Kevin Spacey was by no means her equal, but perhaps he was devoting his energy to keeping his wrist level, haw haw. He was fine at times and overly fussy at times. I guess I'm just not that keen on him, and the role is a beast anyway, full-on nervous breakdowns to be had. His desperation was the more tiring for the want of nuance, though. O'Neill without some serious actorial invention is awfully emphatic.

The strangest thing is they had all this slide guitar in the fairly obtrusive score and fluffy clouds and sort of deeply blue lighting, and despite the fact that I found the set pretty excellent, it kept bugging me that they seemed to have located Connecticut next to Arizona.

And tomorrow or the next day I'll try and blab about Spring Awakening, and Who I Want to Win What.
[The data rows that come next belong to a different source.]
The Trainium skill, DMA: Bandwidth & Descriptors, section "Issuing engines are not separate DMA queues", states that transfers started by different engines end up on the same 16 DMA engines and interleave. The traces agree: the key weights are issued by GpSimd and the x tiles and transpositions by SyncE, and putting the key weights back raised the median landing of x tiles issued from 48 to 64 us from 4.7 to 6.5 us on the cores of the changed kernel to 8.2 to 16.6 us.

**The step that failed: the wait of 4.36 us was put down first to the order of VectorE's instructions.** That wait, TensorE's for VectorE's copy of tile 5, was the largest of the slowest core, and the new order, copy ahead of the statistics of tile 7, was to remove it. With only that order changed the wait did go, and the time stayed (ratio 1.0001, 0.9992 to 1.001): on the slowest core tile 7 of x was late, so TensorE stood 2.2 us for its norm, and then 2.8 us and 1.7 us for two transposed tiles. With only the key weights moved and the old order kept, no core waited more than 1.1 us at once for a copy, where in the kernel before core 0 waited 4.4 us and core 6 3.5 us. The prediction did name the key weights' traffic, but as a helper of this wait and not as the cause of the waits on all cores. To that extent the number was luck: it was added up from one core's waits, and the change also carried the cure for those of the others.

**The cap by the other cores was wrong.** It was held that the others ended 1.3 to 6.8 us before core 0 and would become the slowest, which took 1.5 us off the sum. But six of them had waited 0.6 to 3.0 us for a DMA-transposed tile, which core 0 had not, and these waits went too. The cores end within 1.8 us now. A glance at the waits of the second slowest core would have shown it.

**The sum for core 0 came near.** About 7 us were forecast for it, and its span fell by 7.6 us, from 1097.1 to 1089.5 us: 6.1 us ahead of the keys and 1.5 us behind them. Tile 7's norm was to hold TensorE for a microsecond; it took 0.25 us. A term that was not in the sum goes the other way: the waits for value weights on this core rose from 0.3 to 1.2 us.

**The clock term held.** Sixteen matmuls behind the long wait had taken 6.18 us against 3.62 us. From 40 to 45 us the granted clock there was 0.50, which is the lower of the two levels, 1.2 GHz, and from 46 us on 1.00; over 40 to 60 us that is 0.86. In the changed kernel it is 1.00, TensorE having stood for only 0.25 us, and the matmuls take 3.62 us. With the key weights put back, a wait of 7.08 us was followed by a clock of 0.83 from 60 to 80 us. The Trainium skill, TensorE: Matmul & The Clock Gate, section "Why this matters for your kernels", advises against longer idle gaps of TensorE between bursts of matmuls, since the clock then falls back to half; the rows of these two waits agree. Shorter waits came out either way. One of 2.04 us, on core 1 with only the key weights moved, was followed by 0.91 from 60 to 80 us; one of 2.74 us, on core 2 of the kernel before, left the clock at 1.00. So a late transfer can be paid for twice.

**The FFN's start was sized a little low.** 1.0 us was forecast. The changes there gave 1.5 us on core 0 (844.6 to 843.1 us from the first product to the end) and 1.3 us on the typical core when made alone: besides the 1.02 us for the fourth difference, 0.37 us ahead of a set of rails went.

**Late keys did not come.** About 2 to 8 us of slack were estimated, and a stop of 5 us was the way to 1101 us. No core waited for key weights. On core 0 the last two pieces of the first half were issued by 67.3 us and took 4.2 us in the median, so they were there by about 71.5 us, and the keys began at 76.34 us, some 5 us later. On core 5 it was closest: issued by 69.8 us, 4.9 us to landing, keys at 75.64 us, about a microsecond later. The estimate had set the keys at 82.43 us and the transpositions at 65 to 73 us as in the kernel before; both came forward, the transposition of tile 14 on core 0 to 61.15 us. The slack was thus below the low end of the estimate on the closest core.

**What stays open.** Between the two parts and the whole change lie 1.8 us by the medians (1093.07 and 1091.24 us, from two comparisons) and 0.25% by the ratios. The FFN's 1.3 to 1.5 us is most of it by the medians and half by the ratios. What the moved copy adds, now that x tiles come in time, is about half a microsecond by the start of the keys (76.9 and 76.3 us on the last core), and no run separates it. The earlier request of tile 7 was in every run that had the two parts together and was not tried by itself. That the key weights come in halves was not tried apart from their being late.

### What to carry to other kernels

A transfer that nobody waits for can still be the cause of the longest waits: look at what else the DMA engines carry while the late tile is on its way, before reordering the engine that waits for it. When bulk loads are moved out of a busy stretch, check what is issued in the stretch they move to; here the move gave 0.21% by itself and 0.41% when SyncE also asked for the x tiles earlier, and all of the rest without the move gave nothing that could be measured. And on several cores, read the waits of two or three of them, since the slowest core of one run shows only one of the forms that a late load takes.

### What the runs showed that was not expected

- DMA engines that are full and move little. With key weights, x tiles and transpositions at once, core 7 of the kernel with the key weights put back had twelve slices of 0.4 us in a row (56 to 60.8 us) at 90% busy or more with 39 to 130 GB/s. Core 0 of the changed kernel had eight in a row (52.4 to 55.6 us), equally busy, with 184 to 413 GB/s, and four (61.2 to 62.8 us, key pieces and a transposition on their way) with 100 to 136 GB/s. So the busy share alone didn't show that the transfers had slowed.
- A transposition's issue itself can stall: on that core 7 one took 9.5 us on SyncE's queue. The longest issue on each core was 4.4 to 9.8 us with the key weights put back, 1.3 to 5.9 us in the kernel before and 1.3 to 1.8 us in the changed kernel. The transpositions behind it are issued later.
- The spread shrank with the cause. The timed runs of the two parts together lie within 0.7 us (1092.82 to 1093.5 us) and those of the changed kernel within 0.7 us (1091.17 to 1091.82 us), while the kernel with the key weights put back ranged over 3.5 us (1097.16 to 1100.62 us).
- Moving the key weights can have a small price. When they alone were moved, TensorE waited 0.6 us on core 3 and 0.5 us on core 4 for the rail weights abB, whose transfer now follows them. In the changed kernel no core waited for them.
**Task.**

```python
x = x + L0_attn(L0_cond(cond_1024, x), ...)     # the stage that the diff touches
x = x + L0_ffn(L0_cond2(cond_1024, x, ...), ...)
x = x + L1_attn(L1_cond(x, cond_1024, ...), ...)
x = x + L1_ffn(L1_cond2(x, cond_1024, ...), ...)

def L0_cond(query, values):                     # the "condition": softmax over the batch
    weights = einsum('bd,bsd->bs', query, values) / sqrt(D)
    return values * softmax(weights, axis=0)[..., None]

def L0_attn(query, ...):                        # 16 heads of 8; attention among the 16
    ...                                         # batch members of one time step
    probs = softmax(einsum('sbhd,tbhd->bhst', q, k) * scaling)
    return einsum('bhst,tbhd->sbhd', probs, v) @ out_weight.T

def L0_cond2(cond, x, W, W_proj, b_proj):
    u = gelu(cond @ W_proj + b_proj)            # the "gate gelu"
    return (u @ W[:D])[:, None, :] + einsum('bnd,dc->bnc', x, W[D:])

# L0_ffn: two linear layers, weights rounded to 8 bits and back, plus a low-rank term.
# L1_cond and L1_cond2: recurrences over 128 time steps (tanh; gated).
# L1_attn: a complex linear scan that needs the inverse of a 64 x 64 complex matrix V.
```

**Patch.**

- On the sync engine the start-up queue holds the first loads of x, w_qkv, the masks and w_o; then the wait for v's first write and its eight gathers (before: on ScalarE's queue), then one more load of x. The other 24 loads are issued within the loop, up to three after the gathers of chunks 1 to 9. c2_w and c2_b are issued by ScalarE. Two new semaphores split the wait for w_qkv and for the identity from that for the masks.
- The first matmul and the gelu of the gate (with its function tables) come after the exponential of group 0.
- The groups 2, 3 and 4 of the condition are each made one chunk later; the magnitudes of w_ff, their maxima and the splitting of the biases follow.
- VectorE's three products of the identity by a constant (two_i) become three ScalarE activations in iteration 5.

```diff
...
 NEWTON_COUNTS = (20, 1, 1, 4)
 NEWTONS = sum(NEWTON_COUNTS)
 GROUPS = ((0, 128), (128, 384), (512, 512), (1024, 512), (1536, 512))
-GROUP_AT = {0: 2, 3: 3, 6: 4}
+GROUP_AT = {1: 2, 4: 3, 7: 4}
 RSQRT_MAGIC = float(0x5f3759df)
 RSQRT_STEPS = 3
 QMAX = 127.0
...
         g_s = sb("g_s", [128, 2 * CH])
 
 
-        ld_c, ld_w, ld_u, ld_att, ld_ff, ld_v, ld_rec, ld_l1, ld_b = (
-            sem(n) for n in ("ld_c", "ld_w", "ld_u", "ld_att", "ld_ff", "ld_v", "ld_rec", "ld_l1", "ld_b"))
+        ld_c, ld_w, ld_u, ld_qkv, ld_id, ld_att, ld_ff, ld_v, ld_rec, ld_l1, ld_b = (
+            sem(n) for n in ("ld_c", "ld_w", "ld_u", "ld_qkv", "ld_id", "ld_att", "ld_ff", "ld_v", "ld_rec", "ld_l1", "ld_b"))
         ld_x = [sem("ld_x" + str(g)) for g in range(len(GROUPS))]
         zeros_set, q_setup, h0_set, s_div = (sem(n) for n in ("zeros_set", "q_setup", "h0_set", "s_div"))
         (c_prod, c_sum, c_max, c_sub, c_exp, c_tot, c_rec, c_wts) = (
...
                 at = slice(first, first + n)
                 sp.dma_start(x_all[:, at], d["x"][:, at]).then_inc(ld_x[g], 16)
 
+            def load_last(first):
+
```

*Mr. Guare, it is safe to say, would have clutched his head in consternation over the working water pump in the Moon set. But I'm not him, and I thought it was neat.

4 comments:

La Cieca said...

I seem to recall the same bit of business (with the Bible and the Darwin book) performed by Spencer Tracy at the end of the "Inherit the Wind" film. So maybe it's a stage direction in the script?

Maury D'annato said...

I did wonder about that. Doug Hughes is now entitled to box my ears.

jondrytay said...

I saw 'Moon' at the Old Vic, and I think Spacey's performance was one of the most incredible stage performances it's ever been my privilege to see. Best was OK, but she just doesn't have the voice for a part like that- she got unpleasantly hooty at times of high emotion. Kind of like a bad countertenor having a crack at 'Che Faro'.

Anonymous said...

I seem to remember Tracy sort of slamming the two books together, in an attempt to wake up the audience, perhaps. Also, he and Fredric March upstaged each other like mad, which is still the best part of the movie ( March working his paper fan, Tracy picking his nose). Gene Kelly is hilariously miscast as the H.L. Mencken character, but then, who wouldn't be?